Segment Start: Provided data
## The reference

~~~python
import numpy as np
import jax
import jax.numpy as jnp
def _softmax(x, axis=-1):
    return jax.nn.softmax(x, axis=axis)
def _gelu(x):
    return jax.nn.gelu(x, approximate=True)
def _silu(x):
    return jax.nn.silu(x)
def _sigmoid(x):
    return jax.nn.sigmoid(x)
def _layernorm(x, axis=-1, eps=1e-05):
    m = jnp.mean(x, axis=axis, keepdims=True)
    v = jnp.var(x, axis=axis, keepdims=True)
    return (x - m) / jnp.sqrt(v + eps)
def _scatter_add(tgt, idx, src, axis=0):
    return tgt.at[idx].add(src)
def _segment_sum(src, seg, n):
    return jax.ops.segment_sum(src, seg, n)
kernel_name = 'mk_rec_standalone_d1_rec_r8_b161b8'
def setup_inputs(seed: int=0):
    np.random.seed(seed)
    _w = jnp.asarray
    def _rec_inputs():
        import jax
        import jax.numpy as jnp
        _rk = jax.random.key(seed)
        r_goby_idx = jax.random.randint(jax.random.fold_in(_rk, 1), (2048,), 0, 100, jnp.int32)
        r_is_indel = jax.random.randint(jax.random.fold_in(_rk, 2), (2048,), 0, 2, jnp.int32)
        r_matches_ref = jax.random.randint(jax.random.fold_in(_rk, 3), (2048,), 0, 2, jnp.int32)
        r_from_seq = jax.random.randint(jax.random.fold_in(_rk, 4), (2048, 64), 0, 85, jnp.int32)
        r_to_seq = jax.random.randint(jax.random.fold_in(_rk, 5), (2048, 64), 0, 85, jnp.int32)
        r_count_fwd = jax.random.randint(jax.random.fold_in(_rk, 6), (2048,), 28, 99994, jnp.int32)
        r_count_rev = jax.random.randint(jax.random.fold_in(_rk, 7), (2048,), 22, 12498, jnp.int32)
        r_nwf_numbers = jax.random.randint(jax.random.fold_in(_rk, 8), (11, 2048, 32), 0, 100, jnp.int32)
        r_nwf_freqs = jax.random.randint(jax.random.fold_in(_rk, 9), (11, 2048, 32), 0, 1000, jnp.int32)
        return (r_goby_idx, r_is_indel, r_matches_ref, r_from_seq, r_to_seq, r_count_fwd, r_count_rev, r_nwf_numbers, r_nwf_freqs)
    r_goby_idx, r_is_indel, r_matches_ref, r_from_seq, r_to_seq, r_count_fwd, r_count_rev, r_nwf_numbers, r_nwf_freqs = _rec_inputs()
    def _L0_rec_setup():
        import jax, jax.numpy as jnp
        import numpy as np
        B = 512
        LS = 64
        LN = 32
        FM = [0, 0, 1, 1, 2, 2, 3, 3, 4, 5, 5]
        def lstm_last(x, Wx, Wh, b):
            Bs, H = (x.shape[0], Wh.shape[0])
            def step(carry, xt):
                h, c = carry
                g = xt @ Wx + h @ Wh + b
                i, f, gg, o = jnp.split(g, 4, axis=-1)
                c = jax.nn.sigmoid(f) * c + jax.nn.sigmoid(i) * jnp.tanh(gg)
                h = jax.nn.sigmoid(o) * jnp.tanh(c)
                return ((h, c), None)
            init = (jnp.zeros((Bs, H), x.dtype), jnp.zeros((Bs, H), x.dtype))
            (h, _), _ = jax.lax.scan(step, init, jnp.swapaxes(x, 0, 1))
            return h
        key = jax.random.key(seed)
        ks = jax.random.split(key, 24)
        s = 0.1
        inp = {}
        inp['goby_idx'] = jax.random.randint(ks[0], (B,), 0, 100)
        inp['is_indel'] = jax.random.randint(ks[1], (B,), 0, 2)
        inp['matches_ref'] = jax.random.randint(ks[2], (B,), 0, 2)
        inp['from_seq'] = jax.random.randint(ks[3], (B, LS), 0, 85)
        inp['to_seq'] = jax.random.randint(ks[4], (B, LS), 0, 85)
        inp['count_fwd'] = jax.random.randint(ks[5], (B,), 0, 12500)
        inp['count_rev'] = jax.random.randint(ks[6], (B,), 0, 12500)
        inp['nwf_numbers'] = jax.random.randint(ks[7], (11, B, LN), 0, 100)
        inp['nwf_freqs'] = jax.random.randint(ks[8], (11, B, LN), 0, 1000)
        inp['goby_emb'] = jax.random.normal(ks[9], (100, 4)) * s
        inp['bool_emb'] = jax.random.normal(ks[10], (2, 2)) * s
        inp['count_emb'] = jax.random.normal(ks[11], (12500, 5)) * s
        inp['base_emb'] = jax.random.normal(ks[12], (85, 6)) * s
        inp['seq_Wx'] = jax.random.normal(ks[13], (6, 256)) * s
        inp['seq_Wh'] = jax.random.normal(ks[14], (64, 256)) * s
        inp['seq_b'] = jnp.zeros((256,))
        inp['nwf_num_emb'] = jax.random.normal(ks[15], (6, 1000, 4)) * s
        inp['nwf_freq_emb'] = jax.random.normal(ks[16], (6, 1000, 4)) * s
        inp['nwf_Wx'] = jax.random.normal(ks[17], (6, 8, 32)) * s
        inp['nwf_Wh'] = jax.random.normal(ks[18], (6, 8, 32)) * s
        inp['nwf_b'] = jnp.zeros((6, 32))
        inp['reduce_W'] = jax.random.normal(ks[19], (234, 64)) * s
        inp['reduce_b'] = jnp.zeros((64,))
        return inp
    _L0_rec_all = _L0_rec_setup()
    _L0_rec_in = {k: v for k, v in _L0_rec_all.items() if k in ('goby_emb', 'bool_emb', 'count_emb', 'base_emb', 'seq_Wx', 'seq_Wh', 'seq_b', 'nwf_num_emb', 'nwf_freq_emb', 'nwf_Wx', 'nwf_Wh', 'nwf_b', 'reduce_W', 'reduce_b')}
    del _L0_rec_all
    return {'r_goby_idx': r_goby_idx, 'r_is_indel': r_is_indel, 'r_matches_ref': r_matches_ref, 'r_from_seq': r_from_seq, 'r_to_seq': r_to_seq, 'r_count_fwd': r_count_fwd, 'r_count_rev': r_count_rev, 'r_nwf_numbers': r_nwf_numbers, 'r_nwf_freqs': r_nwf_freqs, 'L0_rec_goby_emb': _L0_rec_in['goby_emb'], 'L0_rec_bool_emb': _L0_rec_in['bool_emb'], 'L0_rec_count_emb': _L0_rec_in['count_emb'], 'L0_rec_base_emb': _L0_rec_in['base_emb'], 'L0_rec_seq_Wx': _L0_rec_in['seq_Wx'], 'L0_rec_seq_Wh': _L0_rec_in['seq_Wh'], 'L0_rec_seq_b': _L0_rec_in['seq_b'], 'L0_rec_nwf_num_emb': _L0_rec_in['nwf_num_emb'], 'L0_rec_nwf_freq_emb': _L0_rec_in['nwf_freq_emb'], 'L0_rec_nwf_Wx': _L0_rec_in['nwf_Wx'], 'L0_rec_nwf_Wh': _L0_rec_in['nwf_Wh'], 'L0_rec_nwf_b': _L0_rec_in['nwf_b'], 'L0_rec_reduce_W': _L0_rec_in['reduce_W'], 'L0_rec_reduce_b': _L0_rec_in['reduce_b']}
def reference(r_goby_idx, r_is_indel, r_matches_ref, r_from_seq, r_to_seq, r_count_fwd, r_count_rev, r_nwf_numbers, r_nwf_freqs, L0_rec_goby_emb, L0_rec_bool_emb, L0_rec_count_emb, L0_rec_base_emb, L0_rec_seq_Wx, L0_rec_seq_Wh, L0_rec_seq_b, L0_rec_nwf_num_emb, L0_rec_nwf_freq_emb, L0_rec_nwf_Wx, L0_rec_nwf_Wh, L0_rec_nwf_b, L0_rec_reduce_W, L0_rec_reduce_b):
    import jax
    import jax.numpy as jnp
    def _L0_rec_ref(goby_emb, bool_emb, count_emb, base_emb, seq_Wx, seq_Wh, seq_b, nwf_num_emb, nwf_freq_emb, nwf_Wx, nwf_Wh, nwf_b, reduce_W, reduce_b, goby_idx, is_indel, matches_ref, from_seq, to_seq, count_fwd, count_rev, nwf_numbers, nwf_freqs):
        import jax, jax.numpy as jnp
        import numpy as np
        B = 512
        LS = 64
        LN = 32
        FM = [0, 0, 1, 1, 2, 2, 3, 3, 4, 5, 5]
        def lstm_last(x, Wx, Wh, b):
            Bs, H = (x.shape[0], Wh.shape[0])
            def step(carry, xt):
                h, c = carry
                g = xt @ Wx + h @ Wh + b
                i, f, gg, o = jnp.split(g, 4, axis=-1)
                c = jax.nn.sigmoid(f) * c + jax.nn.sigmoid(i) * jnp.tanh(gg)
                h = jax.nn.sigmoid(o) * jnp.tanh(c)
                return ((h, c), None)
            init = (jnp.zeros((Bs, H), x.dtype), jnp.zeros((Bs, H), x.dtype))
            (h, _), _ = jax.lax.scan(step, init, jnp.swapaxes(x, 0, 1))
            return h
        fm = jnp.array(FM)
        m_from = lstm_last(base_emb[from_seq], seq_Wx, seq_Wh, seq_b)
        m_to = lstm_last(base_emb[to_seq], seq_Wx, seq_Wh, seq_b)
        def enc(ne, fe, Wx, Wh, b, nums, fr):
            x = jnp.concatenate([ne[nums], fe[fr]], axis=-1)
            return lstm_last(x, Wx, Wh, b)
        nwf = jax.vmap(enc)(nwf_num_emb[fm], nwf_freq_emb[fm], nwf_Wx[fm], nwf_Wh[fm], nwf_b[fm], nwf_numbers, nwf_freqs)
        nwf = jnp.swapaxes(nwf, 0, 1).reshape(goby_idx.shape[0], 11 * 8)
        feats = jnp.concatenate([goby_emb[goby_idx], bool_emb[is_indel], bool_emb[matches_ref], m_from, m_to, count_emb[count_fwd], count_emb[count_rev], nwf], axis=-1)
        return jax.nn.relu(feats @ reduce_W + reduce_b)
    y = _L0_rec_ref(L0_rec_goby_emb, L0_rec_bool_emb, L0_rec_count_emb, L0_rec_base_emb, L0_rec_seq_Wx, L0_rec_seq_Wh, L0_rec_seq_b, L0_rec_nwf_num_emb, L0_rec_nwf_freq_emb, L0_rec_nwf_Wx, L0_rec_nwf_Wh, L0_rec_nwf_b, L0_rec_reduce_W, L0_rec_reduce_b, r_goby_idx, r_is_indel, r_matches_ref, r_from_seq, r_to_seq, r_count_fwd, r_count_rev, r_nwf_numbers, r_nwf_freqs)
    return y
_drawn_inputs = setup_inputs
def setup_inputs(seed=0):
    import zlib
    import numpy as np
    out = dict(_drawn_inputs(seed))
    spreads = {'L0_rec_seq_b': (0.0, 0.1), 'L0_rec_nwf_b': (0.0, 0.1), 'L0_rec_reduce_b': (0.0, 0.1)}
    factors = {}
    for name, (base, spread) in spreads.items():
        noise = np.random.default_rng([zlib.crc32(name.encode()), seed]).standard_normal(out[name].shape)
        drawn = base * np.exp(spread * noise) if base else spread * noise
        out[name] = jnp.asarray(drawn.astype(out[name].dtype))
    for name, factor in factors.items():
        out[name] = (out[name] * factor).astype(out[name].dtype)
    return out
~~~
Segment End: Provided data
**Assignment**. Check every line above for the string "axis", and copy the ones that have it.

**Answer box**.
def _softmax(x, axis=-1):
    return jax.nn.softmax(x, axis=axis)
def _layernorm(x, axis=-1, eps=1e-05):
    m = jnp.mean(x, axis=axis, keepdims=True)
    v = jnp.var(x, axis=axis, keepdims=True)
def _scatter_add(tgt, idx, src, axis=0):
                i, f, gg, o = jnp.split(g, 4, axis=-1)
                i, f, gg, o = jnp.split(g, 4, axis=-1)
            x = jnp.concatenate([ne[nums], fe[fr]], axis=-1)
        feats = jnp.concatenate([goby_emb[goby_idx], bool_emb[is_indel], bool_emb[matches_ref], m_from, m_to, count_emb[count_fwd], count_emb[count_rev], nwf], axis=-1)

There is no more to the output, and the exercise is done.